27 December 2007

Empoli ~ Firenze ~ Bologna ~ Bari

A rather wretched 10 days' hiatus over Christmas during which I didn't even need the camera handy: I have pics of the Italy place and it never varies.

  • Ill-lit and faintly depressing in its bankruptcy of owt to distract a non gardener.
  • Superbly cooked meals but of such richness that nights were writhings of indigestion
  • Booze booze booze for every meal ... and more booze and more witless twitterings as the drink too effect.
  • Apnean grunts and sleeplessness each night.

    The only thing that saved me and made my room a sanctuary was the well-channeled TV. Lifesaver.


    I kept a calendar on the wall and counted down the 10 days til it was time to catch that 0718 train from Firenze and ride, at which point I took the camera out and clicked.

    From Firenze, I changed at Bologna for the long ride down to Bari, and here my fellow passengers were the stuff of novels.

    sleeping neighbour

    My neighbour across the table looks a bit drowsy but he's listening to his iPod and was great company, catching my eye when a frosty old fogey clambered on and complained about everything, and also translating for me when the chatter picked up.

    punk neighbor 

    At one of the stations en route, a punkish figure joined us and sat next to Signor iPod, much to our joint dismay. But he turned out to be a decent sort and even mocked himself for all the calls he was taking and his mass of tattoos.

    He had a belt with some English pop group's name emblazoned but i had never heard of them so i was one big failure and poor representative of my musical race.

    phone chatter 

    This chap was reading Marquez' 'Time of Cholera' and was clearly some sort of business honcho if his important calls were owt to go by.

    Post-script pics: In my ungracious way, I had to check out Sinbad's commentarial links (as I choose to name him) in case they were as deadly dull and self-serving as I feared. As usual, I was completely wrong.

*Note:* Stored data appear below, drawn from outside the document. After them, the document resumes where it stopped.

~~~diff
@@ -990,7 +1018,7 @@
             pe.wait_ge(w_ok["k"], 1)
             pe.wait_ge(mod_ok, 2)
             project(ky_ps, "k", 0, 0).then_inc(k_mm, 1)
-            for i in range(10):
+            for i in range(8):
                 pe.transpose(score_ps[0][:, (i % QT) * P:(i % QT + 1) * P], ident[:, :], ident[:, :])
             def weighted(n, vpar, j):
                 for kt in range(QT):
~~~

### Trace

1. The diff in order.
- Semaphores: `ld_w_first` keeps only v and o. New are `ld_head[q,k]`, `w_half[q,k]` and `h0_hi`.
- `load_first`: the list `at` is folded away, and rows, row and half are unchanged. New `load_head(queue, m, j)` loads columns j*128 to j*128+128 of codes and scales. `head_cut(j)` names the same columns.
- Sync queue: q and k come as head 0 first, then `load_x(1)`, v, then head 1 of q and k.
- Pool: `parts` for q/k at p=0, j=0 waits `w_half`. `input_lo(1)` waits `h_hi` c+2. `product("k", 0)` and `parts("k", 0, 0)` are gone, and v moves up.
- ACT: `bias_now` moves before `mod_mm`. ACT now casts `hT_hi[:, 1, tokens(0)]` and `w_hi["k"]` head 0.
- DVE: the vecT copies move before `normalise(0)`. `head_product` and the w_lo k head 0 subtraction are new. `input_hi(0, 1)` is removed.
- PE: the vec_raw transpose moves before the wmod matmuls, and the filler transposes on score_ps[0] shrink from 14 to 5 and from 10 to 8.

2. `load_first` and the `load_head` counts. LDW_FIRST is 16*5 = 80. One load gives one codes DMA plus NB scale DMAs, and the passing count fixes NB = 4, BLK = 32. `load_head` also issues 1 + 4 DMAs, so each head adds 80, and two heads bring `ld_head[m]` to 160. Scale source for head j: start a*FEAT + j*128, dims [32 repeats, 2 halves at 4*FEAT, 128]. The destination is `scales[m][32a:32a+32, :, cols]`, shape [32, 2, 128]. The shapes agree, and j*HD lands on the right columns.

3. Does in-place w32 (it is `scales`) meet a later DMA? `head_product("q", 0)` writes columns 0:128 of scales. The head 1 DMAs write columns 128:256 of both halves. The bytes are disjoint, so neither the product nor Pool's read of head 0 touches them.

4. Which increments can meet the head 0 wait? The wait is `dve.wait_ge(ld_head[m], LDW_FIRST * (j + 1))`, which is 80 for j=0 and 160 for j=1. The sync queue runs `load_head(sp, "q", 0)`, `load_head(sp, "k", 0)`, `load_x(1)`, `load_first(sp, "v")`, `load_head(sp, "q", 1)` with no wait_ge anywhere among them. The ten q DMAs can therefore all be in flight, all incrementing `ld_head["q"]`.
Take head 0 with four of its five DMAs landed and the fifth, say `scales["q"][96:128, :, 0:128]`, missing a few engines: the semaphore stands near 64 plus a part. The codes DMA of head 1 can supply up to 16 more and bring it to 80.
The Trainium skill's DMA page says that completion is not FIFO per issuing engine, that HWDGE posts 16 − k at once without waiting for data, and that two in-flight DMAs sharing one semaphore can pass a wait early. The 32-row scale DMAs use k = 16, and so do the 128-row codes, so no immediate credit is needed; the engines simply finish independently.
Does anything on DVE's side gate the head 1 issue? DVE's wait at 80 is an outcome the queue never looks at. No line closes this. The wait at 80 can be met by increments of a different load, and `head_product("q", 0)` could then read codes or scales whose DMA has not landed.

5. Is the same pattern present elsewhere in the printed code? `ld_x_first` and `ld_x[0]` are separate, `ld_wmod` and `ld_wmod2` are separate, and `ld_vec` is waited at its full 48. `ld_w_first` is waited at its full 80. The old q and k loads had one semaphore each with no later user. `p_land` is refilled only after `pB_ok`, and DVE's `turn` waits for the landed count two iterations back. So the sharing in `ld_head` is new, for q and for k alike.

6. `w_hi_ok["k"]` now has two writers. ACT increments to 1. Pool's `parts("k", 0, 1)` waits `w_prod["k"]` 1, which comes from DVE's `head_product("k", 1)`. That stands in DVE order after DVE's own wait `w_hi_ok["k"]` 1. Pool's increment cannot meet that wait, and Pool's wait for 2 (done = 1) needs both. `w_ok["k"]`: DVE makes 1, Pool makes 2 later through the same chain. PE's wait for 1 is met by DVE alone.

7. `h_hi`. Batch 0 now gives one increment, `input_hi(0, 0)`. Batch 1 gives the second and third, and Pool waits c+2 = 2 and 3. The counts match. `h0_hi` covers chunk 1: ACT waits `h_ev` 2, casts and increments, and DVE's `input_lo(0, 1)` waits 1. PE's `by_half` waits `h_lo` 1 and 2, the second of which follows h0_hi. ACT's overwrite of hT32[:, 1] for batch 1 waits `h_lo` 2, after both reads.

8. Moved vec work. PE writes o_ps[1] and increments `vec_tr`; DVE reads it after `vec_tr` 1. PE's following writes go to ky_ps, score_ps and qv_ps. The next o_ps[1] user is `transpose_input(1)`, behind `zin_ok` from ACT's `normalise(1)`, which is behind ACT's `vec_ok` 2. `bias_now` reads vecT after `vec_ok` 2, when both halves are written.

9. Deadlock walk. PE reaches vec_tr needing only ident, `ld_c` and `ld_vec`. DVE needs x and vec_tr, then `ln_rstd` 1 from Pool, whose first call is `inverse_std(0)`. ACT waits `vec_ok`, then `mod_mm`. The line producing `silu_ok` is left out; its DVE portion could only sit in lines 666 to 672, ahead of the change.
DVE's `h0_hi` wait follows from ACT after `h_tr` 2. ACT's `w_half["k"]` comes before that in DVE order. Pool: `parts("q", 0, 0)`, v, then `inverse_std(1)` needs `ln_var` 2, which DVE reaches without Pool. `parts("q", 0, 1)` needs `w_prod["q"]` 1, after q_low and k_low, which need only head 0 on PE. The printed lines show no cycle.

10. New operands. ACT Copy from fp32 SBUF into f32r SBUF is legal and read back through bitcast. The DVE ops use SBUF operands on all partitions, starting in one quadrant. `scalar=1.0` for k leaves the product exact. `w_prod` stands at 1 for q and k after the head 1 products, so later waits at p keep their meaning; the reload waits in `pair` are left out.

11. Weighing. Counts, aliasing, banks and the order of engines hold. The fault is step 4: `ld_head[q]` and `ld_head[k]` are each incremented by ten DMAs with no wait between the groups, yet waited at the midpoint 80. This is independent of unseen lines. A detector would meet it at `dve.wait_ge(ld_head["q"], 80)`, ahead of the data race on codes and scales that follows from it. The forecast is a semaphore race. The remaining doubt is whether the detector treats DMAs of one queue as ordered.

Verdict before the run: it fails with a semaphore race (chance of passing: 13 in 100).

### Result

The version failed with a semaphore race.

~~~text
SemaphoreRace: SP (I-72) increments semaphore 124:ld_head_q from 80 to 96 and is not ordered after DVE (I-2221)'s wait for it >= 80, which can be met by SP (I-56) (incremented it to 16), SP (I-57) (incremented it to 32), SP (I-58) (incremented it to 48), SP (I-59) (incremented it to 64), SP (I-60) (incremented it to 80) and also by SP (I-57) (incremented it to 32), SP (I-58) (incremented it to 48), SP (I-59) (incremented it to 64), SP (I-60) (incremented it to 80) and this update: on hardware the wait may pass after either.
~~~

    • Wonderful bustling carriage, exactly capturing the spirit of my journey.
    • A charming and evocative portrayal of two young ladies, uncannily mirroring my companions and whom I would certainly have pestered and chatted up in their day.
    • Thirdly, an endearingly donnish self-snap of Sinners himself that I leave to anyone interested to look up for themselves,
      • This blog is here to stalk and feature comely damsels, not housemasterly types who could have been on duty at either of the loathèd schools in which I did time.
  • 26 December 2007

    Firenze to Bologna

     The countryside was endless shapeless greenery interspersed by long coastlines of beach and sea, deserted now except for amblers and joggers.

    dozing ragazzas 
    These two ladies are pensive or dozing now but were the greatest fun.

    I don't capture any of her startling beauty here, dammit, but the gal in red had ultra green eyes and the most feline freckles. I kept wanting her to look my way or for me to be brave enough to ask for a pose, but alas ....

    The chatterbox takes a break and reads.



    25 December 2007

    Yule in Tuscan-shire

    Some of the views from my bro's property are stunning.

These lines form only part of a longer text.